The required output is all lines below that contain the word "changes".

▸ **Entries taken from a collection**
[Start of Attachment]

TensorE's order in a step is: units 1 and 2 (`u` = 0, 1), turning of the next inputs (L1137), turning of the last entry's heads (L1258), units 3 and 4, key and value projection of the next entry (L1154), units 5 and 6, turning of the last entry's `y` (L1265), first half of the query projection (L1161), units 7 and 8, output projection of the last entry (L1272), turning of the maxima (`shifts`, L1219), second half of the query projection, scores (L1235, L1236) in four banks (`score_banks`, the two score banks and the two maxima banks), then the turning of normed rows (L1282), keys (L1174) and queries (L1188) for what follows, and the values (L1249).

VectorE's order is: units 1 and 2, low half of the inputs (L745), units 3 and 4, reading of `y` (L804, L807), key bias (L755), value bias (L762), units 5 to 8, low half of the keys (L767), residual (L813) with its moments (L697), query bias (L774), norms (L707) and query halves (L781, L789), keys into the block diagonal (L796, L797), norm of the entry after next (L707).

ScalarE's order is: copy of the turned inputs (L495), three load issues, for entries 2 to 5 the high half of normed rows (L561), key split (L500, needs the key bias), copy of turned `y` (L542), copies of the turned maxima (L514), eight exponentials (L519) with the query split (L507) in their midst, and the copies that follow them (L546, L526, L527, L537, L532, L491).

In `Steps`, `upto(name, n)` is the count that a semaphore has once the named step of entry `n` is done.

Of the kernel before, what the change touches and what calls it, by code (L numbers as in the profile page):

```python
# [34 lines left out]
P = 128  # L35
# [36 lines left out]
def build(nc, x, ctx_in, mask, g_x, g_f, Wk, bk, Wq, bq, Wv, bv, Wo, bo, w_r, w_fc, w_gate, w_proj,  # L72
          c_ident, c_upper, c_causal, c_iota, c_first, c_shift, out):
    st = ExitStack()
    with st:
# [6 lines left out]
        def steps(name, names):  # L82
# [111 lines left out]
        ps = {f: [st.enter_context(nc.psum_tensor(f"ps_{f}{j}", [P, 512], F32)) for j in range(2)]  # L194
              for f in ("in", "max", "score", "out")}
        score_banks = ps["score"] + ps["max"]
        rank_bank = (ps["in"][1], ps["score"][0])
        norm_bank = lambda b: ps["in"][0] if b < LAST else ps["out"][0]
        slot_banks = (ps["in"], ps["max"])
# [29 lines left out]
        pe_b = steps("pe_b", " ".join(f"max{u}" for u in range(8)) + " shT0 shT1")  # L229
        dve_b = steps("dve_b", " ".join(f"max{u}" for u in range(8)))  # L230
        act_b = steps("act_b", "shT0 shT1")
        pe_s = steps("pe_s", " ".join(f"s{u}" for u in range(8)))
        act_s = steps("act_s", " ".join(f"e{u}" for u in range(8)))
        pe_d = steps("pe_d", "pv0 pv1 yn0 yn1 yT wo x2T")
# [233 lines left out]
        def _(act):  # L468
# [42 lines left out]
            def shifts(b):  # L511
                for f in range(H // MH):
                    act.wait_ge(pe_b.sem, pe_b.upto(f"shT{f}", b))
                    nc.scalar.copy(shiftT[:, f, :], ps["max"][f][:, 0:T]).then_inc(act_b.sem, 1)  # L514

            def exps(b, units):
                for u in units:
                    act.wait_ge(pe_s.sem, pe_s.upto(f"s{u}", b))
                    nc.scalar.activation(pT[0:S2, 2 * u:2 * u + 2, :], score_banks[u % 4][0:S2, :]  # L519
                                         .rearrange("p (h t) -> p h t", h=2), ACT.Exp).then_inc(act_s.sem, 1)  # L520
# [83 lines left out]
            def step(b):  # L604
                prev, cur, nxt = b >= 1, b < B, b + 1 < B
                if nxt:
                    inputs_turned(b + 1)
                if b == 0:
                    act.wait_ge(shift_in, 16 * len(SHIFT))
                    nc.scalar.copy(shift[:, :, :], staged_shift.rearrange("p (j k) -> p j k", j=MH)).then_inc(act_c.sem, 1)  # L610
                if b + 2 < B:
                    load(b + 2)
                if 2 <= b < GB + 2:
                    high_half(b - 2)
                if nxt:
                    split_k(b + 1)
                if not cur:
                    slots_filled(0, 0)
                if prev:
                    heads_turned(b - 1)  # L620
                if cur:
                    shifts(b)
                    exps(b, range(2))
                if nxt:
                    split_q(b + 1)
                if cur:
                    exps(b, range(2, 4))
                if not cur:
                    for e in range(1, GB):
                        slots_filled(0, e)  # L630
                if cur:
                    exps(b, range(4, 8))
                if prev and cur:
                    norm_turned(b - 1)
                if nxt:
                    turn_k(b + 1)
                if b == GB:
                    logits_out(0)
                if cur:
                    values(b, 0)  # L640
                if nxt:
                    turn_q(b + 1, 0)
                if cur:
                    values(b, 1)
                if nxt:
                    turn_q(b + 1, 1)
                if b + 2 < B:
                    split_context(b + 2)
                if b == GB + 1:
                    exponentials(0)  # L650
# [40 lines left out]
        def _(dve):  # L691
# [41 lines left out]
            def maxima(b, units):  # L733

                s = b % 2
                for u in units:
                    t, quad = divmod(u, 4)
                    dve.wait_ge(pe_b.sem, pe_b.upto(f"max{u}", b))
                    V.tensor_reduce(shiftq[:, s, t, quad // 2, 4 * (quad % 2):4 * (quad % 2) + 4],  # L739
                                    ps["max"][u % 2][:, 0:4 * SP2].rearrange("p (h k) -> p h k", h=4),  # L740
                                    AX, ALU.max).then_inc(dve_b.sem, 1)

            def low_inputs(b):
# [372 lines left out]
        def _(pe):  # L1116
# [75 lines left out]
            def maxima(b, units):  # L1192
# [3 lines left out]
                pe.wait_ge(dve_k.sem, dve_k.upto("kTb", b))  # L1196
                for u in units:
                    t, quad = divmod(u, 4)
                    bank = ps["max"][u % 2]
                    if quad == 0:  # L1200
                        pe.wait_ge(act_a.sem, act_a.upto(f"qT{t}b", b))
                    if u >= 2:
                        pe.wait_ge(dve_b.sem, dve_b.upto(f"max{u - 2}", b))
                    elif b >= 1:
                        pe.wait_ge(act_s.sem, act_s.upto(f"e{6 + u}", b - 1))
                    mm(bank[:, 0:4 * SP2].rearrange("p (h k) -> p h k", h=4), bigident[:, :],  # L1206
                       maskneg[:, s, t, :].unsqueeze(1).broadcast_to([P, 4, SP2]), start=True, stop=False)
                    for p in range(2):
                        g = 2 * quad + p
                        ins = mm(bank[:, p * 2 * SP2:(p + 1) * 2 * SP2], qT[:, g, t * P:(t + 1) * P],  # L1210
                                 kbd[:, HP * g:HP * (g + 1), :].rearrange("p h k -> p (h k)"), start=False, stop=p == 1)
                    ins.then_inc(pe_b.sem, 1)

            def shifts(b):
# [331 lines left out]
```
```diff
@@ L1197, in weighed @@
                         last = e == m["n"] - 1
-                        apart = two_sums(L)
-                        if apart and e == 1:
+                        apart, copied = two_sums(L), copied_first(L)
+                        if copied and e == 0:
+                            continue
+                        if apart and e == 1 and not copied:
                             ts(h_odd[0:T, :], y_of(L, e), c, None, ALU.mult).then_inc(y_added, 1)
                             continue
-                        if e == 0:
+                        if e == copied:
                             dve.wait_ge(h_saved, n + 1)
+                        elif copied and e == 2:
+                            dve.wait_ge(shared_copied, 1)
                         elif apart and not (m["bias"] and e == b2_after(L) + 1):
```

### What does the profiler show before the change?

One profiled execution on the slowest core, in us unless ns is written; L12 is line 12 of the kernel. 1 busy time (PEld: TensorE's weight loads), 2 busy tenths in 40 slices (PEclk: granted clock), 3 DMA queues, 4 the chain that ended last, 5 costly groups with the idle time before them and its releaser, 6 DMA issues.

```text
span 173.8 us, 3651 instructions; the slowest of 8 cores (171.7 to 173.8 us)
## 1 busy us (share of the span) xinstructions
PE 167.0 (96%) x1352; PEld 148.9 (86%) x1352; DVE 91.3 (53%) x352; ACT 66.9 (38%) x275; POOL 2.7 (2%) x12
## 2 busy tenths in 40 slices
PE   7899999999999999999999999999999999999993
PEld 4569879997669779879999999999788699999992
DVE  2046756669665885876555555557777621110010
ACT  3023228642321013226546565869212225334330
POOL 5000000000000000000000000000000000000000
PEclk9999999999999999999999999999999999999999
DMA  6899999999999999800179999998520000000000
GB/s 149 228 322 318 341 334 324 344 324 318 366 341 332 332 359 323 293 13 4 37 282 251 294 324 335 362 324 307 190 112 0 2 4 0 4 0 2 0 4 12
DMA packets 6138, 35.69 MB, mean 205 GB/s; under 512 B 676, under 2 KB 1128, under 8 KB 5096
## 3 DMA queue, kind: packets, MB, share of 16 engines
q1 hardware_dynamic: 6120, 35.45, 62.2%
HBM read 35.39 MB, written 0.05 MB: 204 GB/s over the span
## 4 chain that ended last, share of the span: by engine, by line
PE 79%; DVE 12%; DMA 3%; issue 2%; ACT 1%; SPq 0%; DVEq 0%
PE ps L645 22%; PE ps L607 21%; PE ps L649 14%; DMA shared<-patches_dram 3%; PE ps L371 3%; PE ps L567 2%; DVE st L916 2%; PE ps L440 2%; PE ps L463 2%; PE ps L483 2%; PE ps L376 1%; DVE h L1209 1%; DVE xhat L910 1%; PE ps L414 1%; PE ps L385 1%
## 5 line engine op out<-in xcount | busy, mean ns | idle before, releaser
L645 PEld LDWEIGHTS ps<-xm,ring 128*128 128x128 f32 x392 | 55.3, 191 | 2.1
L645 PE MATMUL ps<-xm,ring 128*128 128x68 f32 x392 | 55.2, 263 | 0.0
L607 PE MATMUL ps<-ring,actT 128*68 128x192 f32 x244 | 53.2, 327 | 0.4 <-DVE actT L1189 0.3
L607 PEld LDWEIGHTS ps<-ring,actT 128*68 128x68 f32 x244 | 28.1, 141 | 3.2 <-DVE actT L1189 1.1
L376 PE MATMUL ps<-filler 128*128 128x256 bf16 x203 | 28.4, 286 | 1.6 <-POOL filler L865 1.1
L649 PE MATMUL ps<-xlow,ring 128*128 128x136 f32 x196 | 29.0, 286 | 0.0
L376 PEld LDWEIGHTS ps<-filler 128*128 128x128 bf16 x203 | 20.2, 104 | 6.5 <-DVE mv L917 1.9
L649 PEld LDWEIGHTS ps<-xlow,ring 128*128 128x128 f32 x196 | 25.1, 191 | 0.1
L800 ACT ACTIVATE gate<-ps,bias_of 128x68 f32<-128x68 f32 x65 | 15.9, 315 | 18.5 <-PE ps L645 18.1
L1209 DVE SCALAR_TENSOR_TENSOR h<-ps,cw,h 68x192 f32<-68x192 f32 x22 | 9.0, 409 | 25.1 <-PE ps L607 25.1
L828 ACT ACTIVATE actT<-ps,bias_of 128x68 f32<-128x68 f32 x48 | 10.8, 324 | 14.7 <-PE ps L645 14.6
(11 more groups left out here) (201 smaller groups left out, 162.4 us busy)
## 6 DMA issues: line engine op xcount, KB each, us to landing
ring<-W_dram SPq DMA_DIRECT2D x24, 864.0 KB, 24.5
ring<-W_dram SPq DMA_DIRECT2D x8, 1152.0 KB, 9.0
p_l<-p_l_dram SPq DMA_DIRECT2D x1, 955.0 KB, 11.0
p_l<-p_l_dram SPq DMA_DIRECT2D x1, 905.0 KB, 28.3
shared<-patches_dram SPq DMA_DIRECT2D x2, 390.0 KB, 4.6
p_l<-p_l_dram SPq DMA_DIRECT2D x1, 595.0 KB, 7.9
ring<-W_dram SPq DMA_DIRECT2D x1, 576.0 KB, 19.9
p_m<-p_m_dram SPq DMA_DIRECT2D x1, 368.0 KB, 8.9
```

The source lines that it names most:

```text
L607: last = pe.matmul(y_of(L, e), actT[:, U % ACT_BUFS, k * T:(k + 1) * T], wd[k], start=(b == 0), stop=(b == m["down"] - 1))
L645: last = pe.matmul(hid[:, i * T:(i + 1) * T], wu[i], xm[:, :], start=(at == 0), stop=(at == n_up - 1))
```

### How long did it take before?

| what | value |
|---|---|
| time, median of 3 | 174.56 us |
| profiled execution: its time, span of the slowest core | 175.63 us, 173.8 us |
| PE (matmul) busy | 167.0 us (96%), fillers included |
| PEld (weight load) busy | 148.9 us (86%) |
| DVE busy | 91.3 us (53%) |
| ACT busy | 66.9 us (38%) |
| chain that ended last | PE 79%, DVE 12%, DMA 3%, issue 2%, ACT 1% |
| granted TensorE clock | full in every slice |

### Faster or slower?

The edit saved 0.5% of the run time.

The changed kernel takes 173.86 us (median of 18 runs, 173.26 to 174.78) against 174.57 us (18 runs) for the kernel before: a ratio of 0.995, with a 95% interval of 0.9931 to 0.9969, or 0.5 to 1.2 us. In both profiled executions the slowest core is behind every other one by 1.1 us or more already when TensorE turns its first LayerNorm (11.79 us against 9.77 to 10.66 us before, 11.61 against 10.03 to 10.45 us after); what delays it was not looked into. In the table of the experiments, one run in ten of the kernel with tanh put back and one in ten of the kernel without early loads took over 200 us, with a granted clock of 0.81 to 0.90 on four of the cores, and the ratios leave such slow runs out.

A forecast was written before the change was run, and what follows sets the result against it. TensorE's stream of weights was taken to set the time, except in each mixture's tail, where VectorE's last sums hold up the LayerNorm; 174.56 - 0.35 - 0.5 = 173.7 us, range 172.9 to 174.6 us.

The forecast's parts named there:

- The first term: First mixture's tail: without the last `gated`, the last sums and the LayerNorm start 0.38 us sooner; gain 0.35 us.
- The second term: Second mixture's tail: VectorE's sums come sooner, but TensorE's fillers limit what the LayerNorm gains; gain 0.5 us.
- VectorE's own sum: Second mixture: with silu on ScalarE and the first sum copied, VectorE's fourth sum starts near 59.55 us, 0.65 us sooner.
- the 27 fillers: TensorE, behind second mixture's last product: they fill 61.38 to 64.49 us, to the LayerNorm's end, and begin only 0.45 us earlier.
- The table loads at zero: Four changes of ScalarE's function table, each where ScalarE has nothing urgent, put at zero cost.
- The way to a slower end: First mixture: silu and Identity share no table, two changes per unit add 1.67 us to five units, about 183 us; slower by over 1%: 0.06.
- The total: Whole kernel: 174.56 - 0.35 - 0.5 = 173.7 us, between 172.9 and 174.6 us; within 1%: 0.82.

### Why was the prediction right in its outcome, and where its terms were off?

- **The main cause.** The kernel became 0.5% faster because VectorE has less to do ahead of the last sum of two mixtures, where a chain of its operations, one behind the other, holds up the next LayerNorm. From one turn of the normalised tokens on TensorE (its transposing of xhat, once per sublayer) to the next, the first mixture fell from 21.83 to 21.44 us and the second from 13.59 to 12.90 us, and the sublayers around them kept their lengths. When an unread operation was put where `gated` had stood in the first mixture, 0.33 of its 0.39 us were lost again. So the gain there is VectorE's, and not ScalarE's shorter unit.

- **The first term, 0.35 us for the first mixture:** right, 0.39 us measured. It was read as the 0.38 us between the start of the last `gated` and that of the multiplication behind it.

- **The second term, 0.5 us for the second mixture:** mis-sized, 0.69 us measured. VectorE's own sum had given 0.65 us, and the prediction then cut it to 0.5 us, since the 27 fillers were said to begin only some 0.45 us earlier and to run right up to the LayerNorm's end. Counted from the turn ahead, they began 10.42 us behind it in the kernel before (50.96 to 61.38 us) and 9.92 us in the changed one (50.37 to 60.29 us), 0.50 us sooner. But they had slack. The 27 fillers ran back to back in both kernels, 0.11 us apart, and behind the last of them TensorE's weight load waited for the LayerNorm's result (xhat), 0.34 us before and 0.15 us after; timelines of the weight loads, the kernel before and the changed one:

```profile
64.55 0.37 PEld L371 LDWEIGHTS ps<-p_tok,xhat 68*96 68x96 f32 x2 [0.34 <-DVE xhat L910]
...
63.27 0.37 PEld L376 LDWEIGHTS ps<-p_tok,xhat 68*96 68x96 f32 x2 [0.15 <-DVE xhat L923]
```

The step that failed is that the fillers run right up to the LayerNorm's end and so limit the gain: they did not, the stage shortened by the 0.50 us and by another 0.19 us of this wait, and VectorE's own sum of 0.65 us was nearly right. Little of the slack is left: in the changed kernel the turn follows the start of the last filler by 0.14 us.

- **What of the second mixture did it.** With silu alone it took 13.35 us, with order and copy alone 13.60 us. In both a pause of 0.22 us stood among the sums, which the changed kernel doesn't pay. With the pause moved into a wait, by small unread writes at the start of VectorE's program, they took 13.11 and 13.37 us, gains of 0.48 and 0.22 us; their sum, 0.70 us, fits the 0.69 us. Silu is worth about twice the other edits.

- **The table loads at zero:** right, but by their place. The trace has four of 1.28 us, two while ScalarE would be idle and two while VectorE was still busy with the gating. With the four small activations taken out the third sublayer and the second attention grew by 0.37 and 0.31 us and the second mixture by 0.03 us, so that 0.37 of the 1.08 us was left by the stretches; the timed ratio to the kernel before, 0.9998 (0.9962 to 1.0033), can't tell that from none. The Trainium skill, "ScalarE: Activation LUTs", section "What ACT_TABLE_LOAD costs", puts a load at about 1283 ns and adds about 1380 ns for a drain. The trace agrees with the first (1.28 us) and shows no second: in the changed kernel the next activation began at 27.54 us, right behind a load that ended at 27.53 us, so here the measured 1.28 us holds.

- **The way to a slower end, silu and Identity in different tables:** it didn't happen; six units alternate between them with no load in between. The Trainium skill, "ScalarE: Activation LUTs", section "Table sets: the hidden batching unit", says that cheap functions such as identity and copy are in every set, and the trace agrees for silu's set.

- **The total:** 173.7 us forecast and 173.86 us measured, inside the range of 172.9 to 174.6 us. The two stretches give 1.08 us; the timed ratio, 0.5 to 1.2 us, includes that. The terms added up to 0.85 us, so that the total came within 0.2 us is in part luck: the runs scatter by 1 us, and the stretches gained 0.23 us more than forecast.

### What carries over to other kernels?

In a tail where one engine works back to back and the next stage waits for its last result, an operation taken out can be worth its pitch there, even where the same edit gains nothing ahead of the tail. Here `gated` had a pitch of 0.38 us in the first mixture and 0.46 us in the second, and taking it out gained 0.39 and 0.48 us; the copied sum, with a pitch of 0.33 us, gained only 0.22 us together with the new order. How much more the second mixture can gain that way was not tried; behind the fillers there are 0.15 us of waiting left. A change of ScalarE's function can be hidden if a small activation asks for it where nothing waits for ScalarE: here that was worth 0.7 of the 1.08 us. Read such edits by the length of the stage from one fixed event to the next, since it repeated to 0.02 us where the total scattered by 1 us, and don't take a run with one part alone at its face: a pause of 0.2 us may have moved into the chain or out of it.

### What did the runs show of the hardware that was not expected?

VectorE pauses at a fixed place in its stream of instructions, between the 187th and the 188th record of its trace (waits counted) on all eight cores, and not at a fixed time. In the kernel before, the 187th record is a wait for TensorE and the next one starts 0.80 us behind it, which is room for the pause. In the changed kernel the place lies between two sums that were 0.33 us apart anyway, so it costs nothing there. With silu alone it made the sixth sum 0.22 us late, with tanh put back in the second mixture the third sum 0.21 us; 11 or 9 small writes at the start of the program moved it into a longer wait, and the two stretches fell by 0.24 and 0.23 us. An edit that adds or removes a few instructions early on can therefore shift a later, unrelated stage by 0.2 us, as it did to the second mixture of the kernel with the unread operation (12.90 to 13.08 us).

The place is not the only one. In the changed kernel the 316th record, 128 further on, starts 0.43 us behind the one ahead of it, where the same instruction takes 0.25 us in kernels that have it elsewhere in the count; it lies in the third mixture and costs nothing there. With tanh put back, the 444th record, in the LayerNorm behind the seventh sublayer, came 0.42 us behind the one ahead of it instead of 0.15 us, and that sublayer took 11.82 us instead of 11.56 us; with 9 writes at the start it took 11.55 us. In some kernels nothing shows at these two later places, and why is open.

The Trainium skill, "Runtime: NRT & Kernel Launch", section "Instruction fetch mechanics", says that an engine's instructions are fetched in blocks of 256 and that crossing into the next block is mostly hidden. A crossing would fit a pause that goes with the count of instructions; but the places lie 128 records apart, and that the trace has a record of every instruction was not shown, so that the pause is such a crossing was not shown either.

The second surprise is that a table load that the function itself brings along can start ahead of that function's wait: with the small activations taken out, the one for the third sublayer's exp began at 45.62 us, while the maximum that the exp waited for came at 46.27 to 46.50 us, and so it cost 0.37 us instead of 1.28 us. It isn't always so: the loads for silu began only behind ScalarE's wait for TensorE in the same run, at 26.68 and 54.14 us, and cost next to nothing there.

[End of Attachment]

▸ **Result below**
- The table loads at zero: Four changes of ScalarE's function table, each where ScalarE has nothing urgent, put at zero cost.
- The way to a slower end: First mixture: silu and Identity share no table, two changes per unit add 1.67 us to five units, about 183 us; slower by over 1%: 0.06.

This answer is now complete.